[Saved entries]
* * * *
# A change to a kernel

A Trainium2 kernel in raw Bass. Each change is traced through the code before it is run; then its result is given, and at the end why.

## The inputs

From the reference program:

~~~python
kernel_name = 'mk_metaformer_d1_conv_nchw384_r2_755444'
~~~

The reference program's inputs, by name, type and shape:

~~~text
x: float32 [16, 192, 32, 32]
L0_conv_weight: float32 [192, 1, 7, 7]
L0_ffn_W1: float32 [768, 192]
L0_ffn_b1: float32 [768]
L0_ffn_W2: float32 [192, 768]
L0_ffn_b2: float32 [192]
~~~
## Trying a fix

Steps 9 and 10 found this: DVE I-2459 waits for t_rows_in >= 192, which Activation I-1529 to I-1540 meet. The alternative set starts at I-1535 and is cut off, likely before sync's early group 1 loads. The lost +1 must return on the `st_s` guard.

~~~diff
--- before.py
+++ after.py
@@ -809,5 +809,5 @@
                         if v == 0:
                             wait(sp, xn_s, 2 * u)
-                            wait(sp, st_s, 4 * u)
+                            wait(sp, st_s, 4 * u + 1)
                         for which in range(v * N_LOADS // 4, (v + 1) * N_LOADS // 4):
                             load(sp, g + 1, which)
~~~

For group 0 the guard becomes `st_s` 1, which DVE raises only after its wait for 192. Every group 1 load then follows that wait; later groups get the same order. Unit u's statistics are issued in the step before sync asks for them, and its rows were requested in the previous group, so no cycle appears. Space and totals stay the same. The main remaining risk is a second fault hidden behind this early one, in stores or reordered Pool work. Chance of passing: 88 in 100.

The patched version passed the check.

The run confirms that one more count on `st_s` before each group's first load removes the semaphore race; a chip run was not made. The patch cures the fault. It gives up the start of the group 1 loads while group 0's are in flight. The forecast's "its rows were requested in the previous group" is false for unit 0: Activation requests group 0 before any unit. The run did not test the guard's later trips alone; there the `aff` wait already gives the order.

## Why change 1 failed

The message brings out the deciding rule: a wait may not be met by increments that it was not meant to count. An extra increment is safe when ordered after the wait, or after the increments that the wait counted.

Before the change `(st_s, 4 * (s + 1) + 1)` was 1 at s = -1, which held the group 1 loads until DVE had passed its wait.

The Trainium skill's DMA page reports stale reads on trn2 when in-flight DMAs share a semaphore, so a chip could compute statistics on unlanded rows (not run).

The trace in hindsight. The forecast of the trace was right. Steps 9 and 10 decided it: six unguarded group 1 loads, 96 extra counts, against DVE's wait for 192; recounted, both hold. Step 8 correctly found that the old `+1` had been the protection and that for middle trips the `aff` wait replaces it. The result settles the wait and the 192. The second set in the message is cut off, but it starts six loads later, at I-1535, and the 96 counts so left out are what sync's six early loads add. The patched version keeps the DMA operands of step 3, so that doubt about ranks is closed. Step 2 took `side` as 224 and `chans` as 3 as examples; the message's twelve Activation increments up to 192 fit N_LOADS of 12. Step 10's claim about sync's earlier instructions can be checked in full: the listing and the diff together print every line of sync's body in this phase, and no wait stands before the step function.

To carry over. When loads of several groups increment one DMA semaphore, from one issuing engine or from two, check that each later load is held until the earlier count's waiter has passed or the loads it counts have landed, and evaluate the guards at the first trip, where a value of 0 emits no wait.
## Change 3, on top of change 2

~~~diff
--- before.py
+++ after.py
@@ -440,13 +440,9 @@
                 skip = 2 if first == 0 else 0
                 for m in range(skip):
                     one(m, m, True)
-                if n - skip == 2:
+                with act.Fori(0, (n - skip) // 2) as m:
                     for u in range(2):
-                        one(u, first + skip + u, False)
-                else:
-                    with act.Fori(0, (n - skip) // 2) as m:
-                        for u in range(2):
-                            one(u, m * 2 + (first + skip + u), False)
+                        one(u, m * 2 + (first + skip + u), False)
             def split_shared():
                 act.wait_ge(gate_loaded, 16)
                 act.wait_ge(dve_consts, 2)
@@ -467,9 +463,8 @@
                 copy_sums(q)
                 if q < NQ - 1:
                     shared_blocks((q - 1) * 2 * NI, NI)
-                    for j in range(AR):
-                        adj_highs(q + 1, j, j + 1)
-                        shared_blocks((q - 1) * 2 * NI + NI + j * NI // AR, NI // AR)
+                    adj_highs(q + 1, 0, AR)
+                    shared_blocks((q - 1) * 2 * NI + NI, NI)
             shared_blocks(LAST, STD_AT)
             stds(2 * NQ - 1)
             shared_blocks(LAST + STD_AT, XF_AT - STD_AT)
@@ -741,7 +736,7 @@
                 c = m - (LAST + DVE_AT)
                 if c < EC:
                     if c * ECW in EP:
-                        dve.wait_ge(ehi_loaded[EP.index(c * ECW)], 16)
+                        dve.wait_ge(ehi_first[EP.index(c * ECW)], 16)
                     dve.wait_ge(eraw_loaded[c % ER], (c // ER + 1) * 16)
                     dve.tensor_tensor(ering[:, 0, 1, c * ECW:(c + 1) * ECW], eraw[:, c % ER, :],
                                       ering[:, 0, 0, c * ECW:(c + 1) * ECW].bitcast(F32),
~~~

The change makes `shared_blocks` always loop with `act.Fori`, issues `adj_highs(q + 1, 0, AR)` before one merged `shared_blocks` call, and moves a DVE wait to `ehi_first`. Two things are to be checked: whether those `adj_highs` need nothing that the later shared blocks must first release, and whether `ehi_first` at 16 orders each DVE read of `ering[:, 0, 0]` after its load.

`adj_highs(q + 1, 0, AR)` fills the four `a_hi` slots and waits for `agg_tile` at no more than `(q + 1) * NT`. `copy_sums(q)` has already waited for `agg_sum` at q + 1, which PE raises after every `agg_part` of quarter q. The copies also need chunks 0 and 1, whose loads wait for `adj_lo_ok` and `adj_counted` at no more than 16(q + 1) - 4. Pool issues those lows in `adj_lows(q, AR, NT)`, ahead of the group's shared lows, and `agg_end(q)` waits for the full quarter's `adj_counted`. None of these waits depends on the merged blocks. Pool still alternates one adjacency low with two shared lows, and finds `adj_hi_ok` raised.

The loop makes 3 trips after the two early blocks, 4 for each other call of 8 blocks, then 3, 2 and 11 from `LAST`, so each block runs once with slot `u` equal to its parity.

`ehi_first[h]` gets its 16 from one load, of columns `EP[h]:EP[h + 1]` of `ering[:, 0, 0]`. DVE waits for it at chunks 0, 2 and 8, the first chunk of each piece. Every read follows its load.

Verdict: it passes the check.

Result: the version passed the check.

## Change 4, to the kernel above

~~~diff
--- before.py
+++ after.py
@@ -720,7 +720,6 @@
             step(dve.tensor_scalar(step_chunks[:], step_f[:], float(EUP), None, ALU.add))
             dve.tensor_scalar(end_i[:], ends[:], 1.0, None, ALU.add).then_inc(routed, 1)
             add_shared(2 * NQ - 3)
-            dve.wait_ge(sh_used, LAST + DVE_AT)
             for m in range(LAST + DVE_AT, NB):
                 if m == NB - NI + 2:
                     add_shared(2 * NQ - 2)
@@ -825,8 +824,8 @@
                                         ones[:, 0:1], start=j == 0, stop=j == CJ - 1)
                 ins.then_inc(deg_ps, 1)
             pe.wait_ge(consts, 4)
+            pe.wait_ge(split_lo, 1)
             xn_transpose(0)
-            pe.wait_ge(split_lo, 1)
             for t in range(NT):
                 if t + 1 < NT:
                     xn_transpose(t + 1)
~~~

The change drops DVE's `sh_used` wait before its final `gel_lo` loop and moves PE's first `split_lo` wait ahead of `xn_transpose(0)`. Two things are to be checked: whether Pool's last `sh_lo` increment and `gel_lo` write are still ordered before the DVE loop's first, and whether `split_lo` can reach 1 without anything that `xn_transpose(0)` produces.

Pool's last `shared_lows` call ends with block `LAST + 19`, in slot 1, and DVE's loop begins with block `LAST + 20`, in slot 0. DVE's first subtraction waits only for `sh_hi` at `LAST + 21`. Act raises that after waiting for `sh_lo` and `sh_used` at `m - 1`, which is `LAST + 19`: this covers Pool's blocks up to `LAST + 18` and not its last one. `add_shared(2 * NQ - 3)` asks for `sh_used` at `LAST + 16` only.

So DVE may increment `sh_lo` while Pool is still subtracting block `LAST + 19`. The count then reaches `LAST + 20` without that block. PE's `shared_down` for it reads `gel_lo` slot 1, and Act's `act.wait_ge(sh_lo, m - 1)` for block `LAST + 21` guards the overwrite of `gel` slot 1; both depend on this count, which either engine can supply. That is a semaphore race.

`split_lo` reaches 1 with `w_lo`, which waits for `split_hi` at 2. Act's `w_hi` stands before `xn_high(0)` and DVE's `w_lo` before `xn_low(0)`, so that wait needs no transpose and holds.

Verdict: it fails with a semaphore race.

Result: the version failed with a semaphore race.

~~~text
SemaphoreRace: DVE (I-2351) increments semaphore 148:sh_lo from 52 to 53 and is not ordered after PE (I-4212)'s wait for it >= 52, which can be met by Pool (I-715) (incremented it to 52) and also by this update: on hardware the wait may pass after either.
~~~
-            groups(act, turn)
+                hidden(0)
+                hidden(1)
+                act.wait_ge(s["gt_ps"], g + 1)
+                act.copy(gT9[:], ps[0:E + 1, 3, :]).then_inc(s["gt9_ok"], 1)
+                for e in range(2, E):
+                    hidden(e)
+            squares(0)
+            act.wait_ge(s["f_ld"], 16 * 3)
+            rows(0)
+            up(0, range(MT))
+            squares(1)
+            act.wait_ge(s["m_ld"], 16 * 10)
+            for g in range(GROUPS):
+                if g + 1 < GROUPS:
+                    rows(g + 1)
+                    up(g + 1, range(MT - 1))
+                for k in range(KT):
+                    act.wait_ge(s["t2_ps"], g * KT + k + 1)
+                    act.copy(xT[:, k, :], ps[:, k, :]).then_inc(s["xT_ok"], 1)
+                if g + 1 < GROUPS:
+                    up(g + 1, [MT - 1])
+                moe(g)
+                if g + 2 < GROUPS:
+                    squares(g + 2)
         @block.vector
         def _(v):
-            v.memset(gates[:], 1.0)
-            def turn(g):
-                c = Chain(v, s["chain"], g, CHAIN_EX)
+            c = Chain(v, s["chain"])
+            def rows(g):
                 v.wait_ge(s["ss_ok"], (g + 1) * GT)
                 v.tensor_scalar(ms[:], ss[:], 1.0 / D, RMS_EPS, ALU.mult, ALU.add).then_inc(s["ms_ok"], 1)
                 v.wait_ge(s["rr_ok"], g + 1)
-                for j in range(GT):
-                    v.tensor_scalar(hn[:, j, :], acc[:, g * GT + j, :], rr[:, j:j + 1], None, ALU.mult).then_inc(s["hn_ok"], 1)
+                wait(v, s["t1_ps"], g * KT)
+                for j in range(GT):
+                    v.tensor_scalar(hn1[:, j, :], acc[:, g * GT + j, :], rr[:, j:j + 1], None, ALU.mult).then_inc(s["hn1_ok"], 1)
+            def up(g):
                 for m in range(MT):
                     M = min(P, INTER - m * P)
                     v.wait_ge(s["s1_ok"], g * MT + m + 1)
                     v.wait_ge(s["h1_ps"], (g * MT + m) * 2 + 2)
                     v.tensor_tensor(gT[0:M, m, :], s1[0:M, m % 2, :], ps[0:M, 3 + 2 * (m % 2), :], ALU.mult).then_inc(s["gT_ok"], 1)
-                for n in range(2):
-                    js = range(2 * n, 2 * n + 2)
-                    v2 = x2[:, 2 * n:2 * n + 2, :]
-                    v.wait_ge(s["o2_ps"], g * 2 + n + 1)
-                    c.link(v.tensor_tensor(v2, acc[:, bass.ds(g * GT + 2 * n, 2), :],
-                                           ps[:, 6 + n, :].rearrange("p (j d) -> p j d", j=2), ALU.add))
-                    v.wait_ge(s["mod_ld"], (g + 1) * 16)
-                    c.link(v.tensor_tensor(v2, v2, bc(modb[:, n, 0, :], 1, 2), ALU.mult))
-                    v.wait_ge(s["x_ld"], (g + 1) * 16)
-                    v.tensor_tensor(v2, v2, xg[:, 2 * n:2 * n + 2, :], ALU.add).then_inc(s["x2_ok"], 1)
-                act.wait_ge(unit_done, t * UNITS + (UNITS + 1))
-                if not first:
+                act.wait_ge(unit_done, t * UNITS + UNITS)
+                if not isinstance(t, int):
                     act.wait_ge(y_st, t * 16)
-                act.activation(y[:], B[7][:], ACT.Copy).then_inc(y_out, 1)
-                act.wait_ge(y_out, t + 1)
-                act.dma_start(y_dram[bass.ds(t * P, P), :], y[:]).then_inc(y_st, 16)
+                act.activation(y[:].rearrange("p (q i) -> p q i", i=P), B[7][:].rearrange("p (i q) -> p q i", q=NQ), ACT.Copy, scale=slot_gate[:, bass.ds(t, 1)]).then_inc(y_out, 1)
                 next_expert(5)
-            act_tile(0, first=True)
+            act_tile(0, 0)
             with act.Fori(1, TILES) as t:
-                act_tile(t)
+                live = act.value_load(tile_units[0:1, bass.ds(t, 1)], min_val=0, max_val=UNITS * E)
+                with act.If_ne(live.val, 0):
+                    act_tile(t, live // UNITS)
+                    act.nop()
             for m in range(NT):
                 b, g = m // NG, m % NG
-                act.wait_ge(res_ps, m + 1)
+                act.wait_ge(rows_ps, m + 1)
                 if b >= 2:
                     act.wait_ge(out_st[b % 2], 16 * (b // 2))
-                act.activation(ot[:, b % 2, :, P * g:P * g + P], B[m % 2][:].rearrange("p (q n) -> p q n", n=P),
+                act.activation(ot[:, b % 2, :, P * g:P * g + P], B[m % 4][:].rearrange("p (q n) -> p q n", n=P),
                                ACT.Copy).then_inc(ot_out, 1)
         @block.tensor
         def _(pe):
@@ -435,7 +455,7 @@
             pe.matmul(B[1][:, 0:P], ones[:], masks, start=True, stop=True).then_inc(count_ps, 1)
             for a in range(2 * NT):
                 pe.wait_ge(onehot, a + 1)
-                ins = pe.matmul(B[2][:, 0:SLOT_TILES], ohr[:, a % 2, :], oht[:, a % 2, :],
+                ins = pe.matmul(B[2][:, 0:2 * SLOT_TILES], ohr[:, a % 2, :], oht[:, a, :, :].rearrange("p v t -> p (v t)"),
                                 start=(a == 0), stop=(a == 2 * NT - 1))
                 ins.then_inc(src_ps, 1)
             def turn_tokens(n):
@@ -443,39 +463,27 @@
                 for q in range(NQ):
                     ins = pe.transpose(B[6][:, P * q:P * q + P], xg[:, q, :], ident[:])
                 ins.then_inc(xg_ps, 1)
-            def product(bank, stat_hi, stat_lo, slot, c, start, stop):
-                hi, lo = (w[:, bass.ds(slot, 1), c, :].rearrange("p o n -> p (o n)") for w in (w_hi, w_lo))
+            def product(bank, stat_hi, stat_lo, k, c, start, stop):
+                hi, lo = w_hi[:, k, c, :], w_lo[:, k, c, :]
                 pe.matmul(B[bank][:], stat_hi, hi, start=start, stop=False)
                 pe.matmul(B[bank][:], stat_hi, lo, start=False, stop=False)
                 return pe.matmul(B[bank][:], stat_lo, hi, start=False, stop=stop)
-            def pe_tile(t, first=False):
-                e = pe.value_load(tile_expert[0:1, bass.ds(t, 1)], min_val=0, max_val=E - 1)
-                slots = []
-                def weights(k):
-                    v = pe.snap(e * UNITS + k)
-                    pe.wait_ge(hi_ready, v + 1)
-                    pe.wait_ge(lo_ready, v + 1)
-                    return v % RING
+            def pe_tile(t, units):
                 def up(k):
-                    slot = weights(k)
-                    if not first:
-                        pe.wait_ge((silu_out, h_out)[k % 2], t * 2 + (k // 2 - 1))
* * * *
Exercise prompt = Where the data above reaches the line holding "MT + m) * 2 + 2)", begin printing, and stop after the line holding "c.link(v.tensor_tensor(v2, acc[:, bass.ds(g". Each line must be reproduced exactly, with nothing else added.

Solution for this exercise =
                     v.wait_ge(s["h1_ps"], (g * MT + m) * 2 + 2)
                     v.tensor_tensor(gT[0:M, m, :], s1[0:M, m % 2, :], ps[0:M, 3 + 2 * (m % 2), :], ALU.mult).then_inc(s["gT_ok"], 1)
-                for n in range(2):
-                    js = range(2 * n, 2 * n + 2)
-                    v2 = x2[:, 2 * n:2 * n + 2, :]
-                    v.wait_ge(s["o2_ps"], g * 2 + n + 1)
-                    c.link(v.tensor_tensor(v2, acc[:, bass.ds(g * GT + 2 * n, 2), :],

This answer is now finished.